▶ [Problem to solve]
Each line below should be written out exactly, with none skipped.

▶ [Records to process]
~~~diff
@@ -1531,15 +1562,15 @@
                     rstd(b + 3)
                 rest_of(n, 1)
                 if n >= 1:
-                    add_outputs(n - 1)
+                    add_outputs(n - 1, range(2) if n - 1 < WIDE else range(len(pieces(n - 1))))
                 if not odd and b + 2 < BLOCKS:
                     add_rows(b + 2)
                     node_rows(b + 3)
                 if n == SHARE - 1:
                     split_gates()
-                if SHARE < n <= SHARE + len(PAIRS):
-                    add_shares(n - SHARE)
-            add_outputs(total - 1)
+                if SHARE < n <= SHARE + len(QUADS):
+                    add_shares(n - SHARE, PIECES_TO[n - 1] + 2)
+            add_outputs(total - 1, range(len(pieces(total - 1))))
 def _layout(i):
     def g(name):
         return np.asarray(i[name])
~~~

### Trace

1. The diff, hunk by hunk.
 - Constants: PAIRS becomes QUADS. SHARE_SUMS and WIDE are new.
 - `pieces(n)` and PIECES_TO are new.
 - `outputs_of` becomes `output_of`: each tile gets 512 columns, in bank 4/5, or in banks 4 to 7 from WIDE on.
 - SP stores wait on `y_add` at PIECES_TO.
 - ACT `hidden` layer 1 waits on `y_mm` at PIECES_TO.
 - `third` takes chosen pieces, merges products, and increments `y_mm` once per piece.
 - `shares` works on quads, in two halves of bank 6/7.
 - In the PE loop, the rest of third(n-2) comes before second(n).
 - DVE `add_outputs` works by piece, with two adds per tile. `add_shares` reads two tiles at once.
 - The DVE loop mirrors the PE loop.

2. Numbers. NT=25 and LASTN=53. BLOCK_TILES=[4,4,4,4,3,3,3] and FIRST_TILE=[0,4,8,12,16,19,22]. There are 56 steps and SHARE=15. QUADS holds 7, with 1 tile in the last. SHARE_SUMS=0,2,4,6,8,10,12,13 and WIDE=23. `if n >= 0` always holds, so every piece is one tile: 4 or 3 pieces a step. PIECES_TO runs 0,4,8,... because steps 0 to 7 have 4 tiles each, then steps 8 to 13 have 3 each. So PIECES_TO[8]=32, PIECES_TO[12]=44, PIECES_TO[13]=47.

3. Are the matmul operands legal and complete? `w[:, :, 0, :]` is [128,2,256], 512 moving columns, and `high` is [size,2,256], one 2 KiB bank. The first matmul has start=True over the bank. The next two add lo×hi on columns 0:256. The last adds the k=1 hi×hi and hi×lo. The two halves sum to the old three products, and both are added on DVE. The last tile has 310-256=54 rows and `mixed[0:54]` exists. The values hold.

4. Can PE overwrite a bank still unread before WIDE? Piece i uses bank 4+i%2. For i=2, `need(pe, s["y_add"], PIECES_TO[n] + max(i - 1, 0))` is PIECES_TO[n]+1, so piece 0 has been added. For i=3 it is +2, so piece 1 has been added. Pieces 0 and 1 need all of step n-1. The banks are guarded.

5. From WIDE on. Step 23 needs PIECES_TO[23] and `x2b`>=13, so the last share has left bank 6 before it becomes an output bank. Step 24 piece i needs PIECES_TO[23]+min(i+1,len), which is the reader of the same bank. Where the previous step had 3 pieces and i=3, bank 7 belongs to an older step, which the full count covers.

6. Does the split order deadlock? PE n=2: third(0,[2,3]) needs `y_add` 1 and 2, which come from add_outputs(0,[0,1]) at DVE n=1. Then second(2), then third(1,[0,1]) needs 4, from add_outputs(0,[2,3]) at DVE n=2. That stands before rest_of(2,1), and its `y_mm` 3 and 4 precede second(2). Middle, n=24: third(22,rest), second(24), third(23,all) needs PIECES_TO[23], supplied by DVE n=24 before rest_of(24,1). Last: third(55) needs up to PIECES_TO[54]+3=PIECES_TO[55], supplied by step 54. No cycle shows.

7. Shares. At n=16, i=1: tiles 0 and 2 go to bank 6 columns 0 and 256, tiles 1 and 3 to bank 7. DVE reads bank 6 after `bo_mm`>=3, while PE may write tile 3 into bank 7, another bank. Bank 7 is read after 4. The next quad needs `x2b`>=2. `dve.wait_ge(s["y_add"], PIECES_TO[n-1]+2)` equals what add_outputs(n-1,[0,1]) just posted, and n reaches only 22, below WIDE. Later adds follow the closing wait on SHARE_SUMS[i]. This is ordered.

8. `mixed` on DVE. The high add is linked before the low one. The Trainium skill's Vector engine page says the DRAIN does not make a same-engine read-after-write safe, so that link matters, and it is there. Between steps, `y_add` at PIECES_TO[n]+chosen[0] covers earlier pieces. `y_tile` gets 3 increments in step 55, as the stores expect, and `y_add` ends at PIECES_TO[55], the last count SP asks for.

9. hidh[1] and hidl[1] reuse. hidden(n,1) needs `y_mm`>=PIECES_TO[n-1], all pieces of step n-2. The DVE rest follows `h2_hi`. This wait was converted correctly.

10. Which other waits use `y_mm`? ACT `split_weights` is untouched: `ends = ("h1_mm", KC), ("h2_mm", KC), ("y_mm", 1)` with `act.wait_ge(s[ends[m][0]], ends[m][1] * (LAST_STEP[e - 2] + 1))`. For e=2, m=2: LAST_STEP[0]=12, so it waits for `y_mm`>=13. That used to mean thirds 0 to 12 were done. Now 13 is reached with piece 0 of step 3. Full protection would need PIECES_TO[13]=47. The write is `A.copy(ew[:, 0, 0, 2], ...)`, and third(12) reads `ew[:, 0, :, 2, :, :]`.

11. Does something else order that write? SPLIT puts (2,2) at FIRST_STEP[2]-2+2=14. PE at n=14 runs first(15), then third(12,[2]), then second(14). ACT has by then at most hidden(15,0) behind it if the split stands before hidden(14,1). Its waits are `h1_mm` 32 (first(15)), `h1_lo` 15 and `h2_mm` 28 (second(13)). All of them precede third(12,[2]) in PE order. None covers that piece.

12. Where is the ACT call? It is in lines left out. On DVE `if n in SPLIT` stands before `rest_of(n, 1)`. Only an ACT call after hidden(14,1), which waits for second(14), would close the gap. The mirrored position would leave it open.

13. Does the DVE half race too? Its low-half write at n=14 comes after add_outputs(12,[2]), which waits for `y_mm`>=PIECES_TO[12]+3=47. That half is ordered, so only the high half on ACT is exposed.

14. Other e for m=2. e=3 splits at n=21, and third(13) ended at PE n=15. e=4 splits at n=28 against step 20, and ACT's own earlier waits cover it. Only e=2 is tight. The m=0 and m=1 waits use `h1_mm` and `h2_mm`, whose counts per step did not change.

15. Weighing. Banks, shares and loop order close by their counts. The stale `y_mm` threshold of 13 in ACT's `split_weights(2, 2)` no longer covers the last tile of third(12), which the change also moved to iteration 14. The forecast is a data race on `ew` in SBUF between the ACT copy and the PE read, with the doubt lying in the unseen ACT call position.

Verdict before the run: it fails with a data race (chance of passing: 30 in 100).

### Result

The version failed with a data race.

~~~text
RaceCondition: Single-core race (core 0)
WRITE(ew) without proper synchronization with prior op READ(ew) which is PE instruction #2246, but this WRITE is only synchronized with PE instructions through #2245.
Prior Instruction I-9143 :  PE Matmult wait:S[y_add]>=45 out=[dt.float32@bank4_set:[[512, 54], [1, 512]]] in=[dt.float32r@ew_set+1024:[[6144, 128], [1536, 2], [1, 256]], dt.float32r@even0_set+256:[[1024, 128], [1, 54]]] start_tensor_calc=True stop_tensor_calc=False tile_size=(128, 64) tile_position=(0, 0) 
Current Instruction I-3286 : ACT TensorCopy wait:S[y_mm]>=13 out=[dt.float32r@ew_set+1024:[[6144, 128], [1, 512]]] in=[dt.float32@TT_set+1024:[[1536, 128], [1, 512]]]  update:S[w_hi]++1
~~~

▶ [The completed task]
~~~diff
@@ -1531,15 +1562,15 @@
                     rstd(b + 3)
                 rest_of(n, 1)
                 if n >= 1:
-                    add_outputs(n - 1)
+                    add_outputs(n - 1, range(2) if n - 1 < WIDE else range(len(pieces(n - 1))))
                 if not odd and b + 2 < BLOCKS:
                     add_rows(b + 2)
                     node_rows(b + 3)
                 if n == SHARE - 1:
                     split_gates()
-                if SHARE < n <= SHARE + len(PAIRS):
-                    add_shares(n - SHARE)
-            add_outputs(total - 1)
+                if SHARE < n <= SHARE + len(QUADS):
+                    add_shares(n - SHARE, PIECES_TO[n - 1] + 2)
+            add_outputs(total - 1, range(len(pieces(total - 1))))
 def _layout(i):
     def g(name):
         return np.asarray(i[name])
~~~

### Trace

1. The diff, hunk by hunk.
 - Constants: PAIRS becomes QUADS. SHARE_SUMS and WIDE are new.
 - `pieces(n)` and PIECES_TO are new.
 - `outputs_of` becomes `output_of`: each tile gets 512 columns, in bank 4/5, or in banks 4 to 7 from WIDE on.
 - SP stores wait on `y_add` at PIECES_TO.
 - ACT `hidden` layer 1 waits on `y_mm` at PIECES_TO.
 - `third` takes chosen pieces, merges products, and increments `y_mm` once per piece.
 - `shares` works on quads, in two halves of bank 6/7.
 - In the PE loop, the rest of third(n-2) comes before second(n).
 - DVE `add_outputs` works by piece, with two adds per tile. `add_shares` reads two tiles at once.
 - The DVE loop mirrors the PE loop.

2. Numbers. NT=25 and LASTN=53. BLOCK_TILES=[4,4,4,4,3,3,3] and FIRST_TILE=[0,4,8,12,16,19,22]. There are 56 steps and SHARE=15. QUADS holds 7, with 1 tile in the last. SHARE_SUMS=0,2,4,6,8,10,12,13 and WIDE=23. `if n >= 0` always holds, so every piece is one tile: 4 or 3 pieces a step. PIECES_TO runs 0,4,8,... because steps 0 to 7 have 4 tiles each, then steps 8 to 13 have 3 each. So PIECES_TO[8]=32, PIECES_TO[12]=44, PIECES_TO[13]=47.

3. Are the matmul operands legal and complete? `w[:, :, 0, :]` is [128,2,256], 512 moving columns, and `high` is [size,2,256], one 2 KiB bank. The first matmul has start=True over the bank. The next two add lo×hi on columns 0:256. The last adds the k=1 hi×hi and hi×lo. The two halves sum to the old three products, and both are added on DVE. The last tile has 310-256=54 rows and `mixed[0:54]` exists. The values hold.

4. Can PE overwrite a bank still unread before WIDE? Piece i uses bank 4+i%2. For i=2, `need(pe, s["y_add"], PIECES_TO[n] + max(i - 1, 0))` is PIECES_TO[n]+1, so piece 0 has been added. For i=3 it is +2, so piece 1 has been added. Pieces 0 and 1 need all of step n-1. The banks are guarded.

5. From WIDE on. Step 23 needs PIECES_TO[23] and `x2b`>=13, so the last share has left bank 6 before it becomes an output bank. Step 24 piece i needs PIECES_TO[23]+min(i+1,len), which is the reader of the same bank. Where the previous step had 3 pieces and i=3, bank 7 belongs to an older step, which the full count covers.

6. Does the split order deadlock? PE n=2: third(0,[2,3]) needs `y_add` 1 and 2, which come from add_outputs(0,[0,1]) at DVE n=1. Then second(2), then third(1,[0,1]) needs 4, from add_outputs(0,[2,3]) at DVE n=2. That stands before rest_of(2,1), and its `y_mm` 3 and 4 precede second(2). Middle, n=24: third(22,rest), second(24), third(23,all) needs PIECES_TO[23], supplied by DVE n=24 before rest_of(24,1). Last: third(55) needs up to PIECES_TO[54]+3=PIECES_TO[55], supplied by step 54. No cycle shows.

7. Shares. At n=16, i=1: tiles 0 and 2 go to bank 6 columns 0 and 256, tiles 1 and 3 to bank 7. DVE reads bank 6 after `bo_mm`>=3, while PE may write tile 3 into bank 7, another bank. Bank 7 is read after 4. The next quad needs `x2b`>=2. `dve.wait_ge(s["y_add"], PIECES_TO[n-1]+2)` equals what add_outputs(n-1,[0,1]) just posted, and n reaches only 22, below WIDE. Later adds follow the closing wait on SHARE_SUMS[i]. This is ordered.

8. `mixed` on DVE. The high add is linked before the low one. The Trainium skill's Vector engine page says the DRAIN does not make a same-engine read-after-write safe, so that link matters, and it is there. Between steps, `y_add` at PIECES_TO[n]+chosen[0] covers earlier pieces. `y_tile` gets 3 increments in step 55, as the stores expect, and `y_add` ends at PIECES_TO[55], the last count SP asks for.

9. hidh[1] and hidl[1] reuse. hidden(n,1) needs `y_mm`>=PIECES_TO[n-1], all pieces of step n-2. The DVE rest follows `h2_hi`. This wait was converted correctly.

10. Which other waits use `y_mm`? ACT `split_weights` is untouched: `ends = ("h1_mm", KC), ("h2_mm", KC), ("y_mm", 1)` with `act.wait_ge(s[ends[m][0]], ends[m][1] * (LAST_STEP[e - 2] + 1))`. For e=2, m=2: LAST_STEP[0]=12, so it waits for `y_mm`>=13. That used to mean thirds 0 to 12 were done. Now 13 is reached with piece 0 of step 3. Full protection would need PIECES_TO[13]=47. The write is `A.copy(ew[:, 0, 0, 2], ...)`, and third(12) reads `ew[:, 0, :, 2, :, :]`.

11. Does something else order that write? SPLIT puts (2,2) at FIRST_STEP[2]-2+2=14. PE at n=14 runs first(15), then third(12,[2]), then second(14). ACT has by then at most hidden(15,0) behind it if the split stands before hidden(14,1). Its waits are `h1_mm` 32 (first(15)), `h1_lo` 15 and `h2_mm` 28 (second(13)). All of them precede third(12,[2]) in PE order. None covers that piece.

12. Where is the ACT call? It is in lines left out. On DVE `if n in SPLIT` stands before `rest_of(n, 1)`. Only an ACT call after hidden(14,1), which waits for second(14), would close the gap. The mirrored position would leave it open.

13. Does the DVE half race too? Its low-half write at n=14 comes after add_outputs(12,[2]), which waits for `y_mm`>=PIECES_TO[12]+3=47. That half is ordered, so only the high half on ACT is exposed.

14. Other e for m=2. e=3 splits at n=21, and third(13) ended at PE n=15. e=4 splits at n=28 against step 20, and ACT's own earlier waits cover it. Only e=2 is tight. The m=0 and m=1 waits use `h1_mm` and `h2_mm`, whose counts per step did not change.

15. Weighing. Banks, shares and loop order close by their counts. The stale `y_mm` threshold of 13 in ACT's `split_weights(2, 2)` no longer covers the last tile of third(12), which the change also moved to iteration 14. The forecast is a data race on `ew` in SBUF between the ACT copy and the PE read, with the doubt lying in the unseen ACT call position.

Verdict before the run: it fails with a data race (chance of passing: 30 in 100).

### Result

The version failed with a data race.

~~~text
RaceCondition: Single-core race (core 0)
WRITE(ew) without proper synchronization with prior op READ(ew) which is PE instruction #2246, but this WRITE is only synchronized with PE instructions through #2245.
Prior Instruction I-9143 :  PE Matmult wait:S[y_add]>=45 out=[dt.float32@bank4_set:[[512, 54], [1, 512]]] in=[dt.float32r@ew_set+1024:[[6144, 128], [1536, 2], [1, 256]], dt.float32r@even0_set+256:[[1024, 128], [1, 54]]] start_tensor_calc=True stop_tensor_calc=False tile_size=(128, 64) tile_position=(0, 0) 
Current Instruction I-3286 : ACT TensorCopy wait:S[y_mm]>=13 out=[dt.float32r@ew_set+1024:[[6144, 128], [1, 512]]] in=[dt.float32@TT_set+1024:[[1536, 128], [1, 512]]]  update:S[w_hi]++1
~~~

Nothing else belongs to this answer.